Empowering users to teach robots new tricks and tasks is essential for integrating robots into real-world applications. With recent advancements in large language models (LLMs), we have made progress in this area. LLMs allow us to use natural language to teach robots, but they struggle when it comes to translating language into low-level robot commands.
To solve this problem, we have developed a language-to-reward system that bridges the gap between language and robot actions. We use reward functions as an interface to translate user instructions into code that specifies the desired actions. We then use optimization techniques to find the best robot actions that maximize the generated reward function.
Our language-to-reward system consists of two main components: the Reward Translator and the Motion Controller. The Reward Translator maps user instructions to reward functions represented as python code. The Motion Controller optimizes the reward function to find the optimal robot actions.

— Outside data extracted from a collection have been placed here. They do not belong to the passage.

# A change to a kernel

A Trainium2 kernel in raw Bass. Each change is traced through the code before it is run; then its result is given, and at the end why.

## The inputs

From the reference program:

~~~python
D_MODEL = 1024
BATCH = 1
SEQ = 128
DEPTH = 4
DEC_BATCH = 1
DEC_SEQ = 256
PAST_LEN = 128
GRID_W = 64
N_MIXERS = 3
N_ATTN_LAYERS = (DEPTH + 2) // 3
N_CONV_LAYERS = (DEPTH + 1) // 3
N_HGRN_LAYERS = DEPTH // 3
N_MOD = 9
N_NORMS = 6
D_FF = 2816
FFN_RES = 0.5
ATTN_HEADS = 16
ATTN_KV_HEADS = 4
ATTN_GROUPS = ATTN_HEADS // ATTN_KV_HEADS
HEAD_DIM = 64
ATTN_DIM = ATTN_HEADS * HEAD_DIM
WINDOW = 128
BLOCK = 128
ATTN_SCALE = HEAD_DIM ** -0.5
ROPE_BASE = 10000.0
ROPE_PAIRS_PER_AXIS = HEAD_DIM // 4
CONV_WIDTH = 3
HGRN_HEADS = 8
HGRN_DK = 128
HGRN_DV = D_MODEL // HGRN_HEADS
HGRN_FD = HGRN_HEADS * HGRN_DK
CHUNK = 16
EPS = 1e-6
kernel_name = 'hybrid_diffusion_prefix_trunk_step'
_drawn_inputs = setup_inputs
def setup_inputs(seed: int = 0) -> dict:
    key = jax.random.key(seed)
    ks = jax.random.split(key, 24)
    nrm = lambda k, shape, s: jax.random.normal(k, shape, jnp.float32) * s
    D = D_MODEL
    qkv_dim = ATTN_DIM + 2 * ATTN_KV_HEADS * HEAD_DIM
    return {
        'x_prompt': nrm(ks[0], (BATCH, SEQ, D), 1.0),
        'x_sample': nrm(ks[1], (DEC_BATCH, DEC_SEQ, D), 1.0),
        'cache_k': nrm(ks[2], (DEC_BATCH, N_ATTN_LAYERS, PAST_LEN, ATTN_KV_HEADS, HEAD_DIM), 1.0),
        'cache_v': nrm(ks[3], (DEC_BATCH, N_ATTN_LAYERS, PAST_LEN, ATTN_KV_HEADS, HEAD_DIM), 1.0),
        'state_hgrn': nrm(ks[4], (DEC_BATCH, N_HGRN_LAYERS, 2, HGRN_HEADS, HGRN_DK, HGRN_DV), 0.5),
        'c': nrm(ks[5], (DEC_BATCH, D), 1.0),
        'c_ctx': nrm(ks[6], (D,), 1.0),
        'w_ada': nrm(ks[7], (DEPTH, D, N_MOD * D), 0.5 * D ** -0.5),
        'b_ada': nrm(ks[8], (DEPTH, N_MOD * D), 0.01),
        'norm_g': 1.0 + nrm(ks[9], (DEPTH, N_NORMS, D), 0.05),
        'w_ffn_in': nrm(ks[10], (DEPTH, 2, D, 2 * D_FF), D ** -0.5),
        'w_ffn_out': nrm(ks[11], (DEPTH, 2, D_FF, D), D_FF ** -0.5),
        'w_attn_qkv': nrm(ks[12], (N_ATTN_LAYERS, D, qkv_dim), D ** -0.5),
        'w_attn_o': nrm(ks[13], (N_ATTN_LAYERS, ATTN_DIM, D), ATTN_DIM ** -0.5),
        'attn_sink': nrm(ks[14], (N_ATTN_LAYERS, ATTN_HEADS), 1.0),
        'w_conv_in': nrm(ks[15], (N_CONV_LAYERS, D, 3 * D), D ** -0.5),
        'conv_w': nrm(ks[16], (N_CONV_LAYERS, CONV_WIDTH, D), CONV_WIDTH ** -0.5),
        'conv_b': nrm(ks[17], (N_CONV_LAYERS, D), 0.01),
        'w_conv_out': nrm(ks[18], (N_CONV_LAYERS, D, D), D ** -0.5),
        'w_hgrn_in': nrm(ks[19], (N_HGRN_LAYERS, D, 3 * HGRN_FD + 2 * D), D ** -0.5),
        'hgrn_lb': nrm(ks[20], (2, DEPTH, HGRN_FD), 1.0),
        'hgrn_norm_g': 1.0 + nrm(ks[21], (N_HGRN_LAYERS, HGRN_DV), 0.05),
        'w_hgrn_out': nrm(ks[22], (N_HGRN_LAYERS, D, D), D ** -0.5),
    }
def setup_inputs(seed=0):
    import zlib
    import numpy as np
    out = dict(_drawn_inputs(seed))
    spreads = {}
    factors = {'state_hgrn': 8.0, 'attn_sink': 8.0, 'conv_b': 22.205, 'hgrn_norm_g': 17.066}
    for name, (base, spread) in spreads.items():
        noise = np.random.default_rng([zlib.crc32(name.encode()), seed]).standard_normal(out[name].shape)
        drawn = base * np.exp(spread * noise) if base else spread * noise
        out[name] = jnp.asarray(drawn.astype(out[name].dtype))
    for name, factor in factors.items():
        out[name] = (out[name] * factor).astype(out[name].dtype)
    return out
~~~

To make the system more reliable, we break down the Reward Translator into two sub-modules: the Motion Descriptor and the Reward Coder. The Motion Descriptor interprets user input and expands it into a detailed description of the desired robot motion. This makes the reward coding task more stable and provides a more interpretable interface for users. The Reward Coder then translates the motion description into the reward function using python code.
Once we have the reward function, the Motion Controller synthesizes a controller that maps robot observation to low-level robot actions. We use different strategies to solve this problem, including reinforcement learning and model predictive control.

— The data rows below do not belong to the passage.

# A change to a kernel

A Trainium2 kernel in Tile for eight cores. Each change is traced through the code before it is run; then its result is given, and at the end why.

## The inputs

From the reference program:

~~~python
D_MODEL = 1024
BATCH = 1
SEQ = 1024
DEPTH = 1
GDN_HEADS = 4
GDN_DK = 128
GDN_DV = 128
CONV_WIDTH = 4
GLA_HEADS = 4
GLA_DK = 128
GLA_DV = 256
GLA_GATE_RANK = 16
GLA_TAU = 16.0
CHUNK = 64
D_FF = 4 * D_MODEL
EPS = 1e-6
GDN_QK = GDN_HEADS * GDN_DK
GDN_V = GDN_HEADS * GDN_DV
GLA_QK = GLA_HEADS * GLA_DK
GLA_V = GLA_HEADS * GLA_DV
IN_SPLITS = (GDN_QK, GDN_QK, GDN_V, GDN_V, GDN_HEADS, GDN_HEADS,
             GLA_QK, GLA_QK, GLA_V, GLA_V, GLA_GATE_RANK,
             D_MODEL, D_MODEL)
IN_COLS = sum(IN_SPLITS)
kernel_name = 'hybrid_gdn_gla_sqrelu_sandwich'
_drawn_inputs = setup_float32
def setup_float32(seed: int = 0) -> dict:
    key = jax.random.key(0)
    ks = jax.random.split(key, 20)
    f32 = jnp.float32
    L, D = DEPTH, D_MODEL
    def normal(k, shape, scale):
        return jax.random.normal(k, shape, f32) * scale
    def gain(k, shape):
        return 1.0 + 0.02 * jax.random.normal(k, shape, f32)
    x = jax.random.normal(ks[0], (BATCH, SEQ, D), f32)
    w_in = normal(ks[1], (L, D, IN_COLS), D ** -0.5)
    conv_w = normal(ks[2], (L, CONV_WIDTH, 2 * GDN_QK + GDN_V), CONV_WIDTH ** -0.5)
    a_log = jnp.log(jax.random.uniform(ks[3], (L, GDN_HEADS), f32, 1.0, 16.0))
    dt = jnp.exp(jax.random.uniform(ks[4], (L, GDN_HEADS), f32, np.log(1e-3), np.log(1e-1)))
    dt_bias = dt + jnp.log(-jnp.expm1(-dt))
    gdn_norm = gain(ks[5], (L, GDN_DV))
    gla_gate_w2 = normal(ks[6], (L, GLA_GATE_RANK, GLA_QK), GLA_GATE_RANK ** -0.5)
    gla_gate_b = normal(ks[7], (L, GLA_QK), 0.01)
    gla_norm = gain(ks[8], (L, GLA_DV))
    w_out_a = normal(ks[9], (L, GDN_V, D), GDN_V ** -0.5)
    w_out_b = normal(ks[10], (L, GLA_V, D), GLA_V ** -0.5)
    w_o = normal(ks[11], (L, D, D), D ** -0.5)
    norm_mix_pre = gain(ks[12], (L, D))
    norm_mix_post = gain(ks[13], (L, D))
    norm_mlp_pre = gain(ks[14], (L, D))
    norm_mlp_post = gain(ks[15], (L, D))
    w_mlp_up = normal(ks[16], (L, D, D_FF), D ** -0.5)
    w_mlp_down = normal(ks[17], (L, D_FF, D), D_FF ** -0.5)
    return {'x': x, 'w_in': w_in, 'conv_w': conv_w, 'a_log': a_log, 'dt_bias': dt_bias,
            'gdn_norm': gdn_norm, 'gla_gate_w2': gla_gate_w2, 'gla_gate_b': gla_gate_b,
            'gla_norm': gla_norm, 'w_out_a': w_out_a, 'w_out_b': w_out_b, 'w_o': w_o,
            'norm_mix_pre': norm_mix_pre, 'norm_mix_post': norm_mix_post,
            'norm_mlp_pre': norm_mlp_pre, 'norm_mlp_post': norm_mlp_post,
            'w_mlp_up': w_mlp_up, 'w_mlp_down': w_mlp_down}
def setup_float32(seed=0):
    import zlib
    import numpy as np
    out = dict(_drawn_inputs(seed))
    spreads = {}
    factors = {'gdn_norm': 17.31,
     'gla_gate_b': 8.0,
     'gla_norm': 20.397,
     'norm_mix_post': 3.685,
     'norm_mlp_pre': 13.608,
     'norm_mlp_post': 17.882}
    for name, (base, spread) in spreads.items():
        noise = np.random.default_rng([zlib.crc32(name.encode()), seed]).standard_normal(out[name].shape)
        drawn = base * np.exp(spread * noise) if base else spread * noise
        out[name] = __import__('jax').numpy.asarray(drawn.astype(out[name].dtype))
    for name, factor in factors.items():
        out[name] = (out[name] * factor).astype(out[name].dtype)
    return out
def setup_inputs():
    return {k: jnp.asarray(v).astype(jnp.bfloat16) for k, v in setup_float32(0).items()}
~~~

We have tested our system on various robotic control tasks in simulation and on a physical robot manipulator. Our system allows users to teach robots new skills and tasks with concise natural language instructions. It is especially useful for tasks that go beyond pre-designed primitives.
In conclusion, our language-to-reward system enables users to teach robots novel actions through natural language input. It bridges the gap between language and low-level robot actions using reward functions as an interface. With this system, users can easily teach robots new tasks and skills, opening up possibilities for real-world applications.